Nushell has a plugin for Polars support.
When installed, you can analyse a large corpus of text very fast:
def bible [] {
let corp = open --raw /home/lk/Data/king-james-bible.txt | str downcase | split words | polars into-df
let stop = [i a an and are as at be by for from how in is it of on or that the this to was what when where who will with the] | polars into-df
let mask = $corp | polars is-in $stop
let tidy = $corp | polars filter-with ($mask | polars not)

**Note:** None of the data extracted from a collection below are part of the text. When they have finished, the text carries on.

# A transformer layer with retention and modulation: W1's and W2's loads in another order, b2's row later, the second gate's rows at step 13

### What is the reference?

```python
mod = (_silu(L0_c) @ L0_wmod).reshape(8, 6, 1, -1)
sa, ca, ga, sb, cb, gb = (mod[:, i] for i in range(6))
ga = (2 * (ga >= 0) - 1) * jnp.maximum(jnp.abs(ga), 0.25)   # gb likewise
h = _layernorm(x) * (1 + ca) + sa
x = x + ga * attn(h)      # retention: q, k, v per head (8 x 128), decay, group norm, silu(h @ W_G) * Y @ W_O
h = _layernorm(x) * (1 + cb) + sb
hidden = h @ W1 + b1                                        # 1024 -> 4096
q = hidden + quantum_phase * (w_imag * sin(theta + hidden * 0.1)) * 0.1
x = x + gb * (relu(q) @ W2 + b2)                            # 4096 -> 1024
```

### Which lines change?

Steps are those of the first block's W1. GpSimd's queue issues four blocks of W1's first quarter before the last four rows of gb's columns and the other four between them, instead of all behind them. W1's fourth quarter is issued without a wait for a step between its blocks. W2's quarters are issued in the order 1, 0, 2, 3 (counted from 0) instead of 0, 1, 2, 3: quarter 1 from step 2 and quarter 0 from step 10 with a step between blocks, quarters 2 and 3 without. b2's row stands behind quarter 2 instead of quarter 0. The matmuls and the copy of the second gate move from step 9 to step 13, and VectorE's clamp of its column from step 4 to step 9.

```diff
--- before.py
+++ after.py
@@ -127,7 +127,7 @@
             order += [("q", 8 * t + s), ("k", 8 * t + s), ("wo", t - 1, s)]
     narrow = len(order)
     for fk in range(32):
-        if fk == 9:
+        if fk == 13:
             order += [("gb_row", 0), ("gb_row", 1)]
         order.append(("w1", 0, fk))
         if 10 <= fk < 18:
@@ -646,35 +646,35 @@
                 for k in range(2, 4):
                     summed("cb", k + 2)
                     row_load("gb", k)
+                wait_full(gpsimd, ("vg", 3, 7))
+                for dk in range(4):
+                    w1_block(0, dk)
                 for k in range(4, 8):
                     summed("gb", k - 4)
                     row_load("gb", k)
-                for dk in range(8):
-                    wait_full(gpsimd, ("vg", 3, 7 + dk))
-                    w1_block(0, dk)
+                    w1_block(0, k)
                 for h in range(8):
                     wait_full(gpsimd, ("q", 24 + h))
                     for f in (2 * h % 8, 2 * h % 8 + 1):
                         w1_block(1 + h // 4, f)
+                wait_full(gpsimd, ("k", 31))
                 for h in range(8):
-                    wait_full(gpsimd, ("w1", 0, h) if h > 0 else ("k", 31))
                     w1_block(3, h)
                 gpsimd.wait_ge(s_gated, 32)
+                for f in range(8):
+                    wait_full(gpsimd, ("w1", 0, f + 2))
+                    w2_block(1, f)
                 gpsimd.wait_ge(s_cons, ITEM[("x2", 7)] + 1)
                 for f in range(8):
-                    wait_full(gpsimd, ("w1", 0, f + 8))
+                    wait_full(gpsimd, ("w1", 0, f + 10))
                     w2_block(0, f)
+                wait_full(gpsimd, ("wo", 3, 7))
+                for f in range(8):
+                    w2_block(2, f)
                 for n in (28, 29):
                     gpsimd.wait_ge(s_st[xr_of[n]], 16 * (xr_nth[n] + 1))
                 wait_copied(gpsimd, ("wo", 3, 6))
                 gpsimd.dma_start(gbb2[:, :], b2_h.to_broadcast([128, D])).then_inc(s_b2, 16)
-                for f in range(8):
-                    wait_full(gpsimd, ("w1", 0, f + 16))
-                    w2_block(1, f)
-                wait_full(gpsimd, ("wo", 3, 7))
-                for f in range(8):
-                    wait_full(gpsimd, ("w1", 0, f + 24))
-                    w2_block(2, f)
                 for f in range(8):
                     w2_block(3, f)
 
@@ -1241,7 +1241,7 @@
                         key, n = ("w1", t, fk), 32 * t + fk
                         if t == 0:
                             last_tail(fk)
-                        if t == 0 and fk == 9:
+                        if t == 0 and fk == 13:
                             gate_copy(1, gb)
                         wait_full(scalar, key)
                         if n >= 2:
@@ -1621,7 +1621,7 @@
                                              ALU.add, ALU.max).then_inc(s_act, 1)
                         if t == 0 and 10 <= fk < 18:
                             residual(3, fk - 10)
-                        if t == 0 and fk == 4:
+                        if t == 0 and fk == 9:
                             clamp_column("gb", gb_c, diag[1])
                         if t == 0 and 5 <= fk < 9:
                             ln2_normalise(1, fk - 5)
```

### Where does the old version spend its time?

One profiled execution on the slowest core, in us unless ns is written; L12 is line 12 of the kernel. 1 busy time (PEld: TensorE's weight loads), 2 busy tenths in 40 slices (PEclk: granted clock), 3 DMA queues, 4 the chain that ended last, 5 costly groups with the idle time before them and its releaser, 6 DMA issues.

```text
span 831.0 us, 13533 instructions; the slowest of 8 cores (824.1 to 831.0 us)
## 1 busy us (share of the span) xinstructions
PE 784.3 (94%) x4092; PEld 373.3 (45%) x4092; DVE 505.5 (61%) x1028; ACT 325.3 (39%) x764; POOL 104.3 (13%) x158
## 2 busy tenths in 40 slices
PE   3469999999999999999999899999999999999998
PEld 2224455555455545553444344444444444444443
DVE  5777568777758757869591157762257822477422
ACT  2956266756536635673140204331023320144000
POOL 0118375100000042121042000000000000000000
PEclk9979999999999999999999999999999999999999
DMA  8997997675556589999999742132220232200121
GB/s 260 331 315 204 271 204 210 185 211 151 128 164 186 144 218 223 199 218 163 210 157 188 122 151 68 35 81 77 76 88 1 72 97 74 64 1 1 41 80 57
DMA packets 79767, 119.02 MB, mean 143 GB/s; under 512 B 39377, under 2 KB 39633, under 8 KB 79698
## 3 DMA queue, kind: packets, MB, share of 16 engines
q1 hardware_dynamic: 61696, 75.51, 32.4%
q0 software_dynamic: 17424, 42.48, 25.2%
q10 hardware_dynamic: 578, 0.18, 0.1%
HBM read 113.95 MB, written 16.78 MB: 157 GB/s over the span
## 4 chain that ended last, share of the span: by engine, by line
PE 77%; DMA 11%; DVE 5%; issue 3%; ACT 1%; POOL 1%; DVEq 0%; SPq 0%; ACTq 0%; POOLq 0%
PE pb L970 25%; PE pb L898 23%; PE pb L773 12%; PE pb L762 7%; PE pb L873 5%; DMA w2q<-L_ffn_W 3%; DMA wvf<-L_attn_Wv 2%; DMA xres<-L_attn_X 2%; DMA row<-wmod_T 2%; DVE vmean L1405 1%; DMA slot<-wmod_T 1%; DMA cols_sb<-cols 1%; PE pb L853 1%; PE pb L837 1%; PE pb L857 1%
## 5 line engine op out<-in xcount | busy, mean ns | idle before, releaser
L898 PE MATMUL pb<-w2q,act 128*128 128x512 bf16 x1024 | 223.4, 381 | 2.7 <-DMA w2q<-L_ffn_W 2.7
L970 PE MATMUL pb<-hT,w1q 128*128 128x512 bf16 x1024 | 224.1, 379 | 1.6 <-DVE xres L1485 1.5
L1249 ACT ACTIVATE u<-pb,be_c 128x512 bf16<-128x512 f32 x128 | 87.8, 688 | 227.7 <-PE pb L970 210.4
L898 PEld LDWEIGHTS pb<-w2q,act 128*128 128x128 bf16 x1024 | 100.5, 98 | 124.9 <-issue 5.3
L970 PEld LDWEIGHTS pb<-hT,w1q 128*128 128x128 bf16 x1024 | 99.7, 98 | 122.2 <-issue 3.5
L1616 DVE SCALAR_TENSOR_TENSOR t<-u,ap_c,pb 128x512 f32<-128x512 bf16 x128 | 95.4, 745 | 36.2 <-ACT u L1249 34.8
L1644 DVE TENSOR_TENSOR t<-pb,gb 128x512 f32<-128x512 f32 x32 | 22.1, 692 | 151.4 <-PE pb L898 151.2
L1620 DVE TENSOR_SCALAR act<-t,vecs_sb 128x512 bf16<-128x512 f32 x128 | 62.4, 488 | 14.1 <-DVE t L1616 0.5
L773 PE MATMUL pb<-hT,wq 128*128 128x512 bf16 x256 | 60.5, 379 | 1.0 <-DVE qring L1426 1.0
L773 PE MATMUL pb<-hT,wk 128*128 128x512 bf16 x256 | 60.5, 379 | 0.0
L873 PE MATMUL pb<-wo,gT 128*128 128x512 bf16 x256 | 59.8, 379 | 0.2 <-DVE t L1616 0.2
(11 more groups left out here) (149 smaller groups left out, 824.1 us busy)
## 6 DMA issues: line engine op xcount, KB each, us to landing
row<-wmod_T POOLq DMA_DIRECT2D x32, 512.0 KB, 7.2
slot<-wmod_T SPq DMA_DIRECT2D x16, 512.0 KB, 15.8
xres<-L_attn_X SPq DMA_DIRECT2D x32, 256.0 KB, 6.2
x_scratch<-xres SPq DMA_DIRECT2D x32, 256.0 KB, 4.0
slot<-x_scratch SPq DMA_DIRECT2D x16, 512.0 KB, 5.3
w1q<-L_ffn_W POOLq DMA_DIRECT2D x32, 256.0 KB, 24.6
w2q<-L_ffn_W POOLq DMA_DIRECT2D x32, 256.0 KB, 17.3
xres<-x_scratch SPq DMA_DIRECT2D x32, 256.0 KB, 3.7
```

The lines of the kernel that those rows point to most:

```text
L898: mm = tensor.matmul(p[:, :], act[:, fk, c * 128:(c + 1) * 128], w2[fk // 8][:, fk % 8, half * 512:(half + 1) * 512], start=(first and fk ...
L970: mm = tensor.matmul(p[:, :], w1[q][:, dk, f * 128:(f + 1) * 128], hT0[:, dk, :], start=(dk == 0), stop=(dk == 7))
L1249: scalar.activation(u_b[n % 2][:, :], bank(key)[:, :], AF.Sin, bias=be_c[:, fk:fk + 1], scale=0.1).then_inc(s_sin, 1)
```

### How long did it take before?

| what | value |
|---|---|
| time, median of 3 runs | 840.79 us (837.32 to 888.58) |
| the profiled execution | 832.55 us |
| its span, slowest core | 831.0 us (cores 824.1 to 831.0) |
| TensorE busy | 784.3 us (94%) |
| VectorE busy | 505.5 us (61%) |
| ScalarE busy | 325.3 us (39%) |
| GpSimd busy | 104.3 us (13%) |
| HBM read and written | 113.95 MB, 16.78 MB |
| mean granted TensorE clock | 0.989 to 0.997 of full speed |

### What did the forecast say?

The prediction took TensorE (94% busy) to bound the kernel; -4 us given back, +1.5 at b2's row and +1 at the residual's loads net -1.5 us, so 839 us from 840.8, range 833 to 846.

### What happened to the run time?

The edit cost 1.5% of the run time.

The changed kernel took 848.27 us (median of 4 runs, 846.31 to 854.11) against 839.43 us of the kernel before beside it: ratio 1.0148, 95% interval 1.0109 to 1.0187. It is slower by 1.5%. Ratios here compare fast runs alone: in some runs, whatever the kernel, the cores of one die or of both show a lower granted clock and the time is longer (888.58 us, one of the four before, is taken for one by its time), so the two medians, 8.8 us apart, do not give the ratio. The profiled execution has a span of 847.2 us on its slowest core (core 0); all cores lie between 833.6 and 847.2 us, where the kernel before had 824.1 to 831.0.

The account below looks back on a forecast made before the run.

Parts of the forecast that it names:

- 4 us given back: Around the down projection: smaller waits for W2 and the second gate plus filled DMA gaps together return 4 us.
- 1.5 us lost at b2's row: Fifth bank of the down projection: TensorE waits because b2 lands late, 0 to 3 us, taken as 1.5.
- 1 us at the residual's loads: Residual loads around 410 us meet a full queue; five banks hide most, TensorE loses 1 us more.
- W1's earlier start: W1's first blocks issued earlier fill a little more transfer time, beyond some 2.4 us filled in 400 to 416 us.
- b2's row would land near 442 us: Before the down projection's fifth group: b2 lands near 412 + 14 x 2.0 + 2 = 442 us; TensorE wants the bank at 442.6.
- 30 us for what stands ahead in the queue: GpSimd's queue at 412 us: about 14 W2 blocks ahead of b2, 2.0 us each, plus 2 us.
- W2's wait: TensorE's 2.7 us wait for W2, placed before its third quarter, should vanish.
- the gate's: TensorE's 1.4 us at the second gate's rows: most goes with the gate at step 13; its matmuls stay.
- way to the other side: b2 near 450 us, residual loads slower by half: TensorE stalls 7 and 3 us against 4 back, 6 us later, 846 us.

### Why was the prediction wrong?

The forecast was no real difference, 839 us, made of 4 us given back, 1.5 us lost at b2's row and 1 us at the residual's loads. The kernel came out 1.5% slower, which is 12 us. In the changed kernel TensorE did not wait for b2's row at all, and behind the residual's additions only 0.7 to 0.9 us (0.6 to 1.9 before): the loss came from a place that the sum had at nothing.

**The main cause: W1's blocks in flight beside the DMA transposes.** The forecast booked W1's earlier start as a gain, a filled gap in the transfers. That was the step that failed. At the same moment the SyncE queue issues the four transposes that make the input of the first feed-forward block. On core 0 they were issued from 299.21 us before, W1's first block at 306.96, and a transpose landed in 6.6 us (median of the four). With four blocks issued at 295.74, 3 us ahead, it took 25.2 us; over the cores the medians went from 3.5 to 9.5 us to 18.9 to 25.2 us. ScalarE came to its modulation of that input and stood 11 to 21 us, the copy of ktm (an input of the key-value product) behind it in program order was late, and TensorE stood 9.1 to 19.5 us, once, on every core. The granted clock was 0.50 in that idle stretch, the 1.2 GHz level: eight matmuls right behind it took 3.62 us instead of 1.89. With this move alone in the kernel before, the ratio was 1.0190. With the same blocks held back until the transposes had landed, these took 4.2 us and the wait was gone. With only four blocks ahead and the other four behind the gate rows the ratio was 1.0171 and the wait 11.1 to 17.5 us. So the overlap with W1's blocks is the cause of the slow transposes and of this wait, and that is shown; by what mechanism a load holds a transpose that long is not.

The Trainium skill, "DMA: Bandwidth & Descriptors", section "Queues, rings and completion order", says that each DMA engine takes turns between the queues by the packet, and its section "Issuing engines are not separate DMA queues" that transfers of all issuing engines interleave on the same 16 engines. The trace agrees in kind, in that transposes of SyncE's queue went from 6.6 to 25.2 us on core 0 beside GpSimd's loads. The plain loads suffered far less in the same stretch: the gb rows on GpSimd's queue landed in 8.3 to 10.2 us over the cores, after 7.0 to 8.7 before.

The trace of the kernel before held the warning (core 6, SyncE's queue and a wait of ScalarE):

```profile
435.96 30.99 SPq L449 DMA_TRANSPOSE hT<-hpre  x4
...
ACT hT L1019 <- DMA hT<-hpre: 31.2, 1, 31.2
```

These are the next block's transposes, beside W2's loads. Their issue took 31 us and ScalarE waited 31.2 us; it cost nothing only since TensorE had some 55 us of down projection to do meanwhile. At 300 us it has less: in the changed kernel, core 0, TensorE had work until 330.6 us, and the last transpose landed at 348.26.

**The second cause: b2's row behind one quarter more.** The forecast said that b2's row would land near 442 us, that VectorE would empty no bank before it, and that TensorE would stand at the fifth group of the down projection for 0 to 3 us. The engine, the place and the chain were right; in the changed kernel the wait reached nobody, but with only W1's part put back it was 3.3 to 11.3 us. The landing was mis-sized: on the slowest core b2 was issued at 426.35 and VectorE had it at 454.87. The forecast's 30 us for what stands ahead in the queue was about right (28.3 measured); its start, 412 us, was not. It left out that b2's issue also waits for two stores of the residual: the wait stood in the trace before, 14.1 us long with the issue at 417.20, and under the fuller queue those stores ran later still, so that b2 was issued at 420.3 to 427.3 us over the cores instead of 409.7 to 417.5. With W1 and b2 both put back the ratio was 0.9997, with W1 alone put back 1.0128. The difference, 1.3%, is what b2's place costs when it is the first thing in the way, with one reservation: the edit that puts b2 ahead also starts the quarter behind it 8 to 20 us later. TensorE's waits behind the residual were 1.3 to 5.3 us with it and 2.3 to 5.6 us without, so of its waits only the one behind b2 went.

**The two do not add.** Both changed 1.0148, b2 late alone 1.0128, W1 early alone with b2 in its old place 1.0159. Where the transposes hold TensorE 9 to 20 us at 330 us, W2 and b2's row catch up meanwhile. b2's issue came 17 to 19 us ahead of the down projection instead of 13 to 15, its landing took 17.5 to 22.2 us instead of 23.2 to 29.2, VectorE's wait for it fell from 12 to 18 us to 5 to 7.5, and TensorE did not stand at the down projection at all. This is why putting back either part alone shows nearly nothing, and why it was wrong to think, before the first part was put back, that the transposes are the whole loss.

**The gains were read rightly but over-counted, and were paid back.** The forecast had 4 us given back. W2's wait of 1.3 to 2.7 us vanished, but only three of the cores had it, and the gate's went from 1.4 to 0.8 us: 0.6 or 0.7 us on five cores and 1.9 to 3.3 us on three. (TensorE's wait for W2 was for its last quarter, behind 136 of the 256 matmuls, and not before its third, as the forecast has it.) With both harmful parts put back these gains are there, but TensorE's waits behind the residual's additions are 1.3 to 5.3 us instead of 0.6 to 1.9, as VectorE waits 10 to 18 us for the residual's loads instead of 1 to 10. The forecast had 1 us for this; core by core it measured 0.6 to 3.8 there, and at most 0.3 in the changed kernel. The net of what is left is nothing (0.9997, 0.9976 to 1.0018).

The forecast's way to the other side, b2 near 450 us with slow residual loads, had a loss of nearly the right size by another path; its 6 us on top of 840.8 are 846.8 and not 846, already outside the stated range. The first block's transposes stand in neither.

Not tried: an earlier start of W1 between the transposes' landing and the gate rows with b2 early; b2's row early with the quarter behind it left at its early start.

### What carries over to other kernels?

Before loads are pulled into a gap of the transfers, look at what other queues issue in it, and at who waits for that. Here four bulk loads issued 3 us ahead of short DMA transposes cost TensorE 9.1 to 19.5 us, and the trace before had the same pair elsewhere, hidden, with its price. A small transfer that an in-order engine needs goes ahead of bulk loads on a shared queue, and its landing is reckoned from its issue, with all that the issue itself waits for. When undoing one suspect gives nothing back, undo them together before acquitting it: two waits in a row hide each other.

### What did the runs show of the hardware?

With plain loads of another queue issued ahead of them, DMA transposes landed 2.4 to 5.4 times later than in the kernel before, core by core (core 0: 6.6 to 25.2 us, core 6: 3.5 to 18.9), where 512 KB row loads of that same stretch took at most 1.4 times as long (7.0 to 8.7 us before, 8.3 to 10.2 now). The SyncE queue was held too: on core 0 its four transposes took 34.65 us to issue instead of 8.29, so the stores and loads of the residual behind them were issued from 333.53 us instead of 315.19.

let freq = $tidy | polars value-counts
let sort = $freq | polars sort-by count
$sort
}
Giving:
╭───────┬────────────┬───────╮
│ # │ 0 │ count │
├───────┼────────────┼───────┤
│ 0 │ endow │ 1 │
│ 1 │ clappeth │ 1 │
│ 2 │ elishaphat │ 1 │
│ 3 │ muse │ 1 │
│ 4 │ makaz │ 1 │
│ 5 │ swimmeth │ 1 │
│ 6 │ fidelity │ 1 │
│ 7 │ jeziah │ 1 │
│ 8 │ savours │ 1 │
│ 9 │ ashvath │ 1 │
│ ... │ ... │ ... │
│ 13019 │ all │ 5637 │
│ 13020 │ them │ 6430 │
│ 13021 │ not │ 6624 │
│ 13022 │ him │ 6659 │
│ 13023 │ they │ 7378 │
│ 13024 │ lord │ 7964 │
│ 13025 │ his │ 8473 │
│ 13026 │ unto │ 8997 │
│ 13027 │ shall │ 9840 │
│ 13028 │ he │ 10422 │
╰───────┴────────────┴───────╯
And it took less than a second.
To be specific: 444ms 413µs 290ns.
Doing the same in “vanilla” Nushell like so:
def biblenu [] {
let corp = open --raw /home/lk/Data/king-james-bible.txt | str downcase | split words | wrap corp
let stop = [i a an and are as at be by for from how in is it of on or that the this to was what when where who will with the] | wrap stop
let tidy = $corp | where corp in $stop.stop == false
let freq = $tidy | uniq --count
let sort = $freq | sort-by count
$sort | flatten
}
gives
│ 13019 │ all │ 5637 │
│ 13020 │ them │ 6430 │
│ 13021 │ not │ 6624 │
│ 13022 │ him │ 6659 │
│ 13023 │ they │ 7378 │
│ 13024 │ lord │ 7964 │
│ 13025 │ his │ 8473 │
│ 13026 │ unto │ 8997 │
│ 13027 │ shall │ 9840 │
│ 13028 │ he │ 10422 │
├───────┼───────┼───────┤
│ # │ corp │ count │
╰───────┴───────┴───────╯
So the same result.
But this time it took: 4sec 118ms 703µs 223ns
So Nushell with Polars is around 10x faster for this kind of task than Nushell without Polars.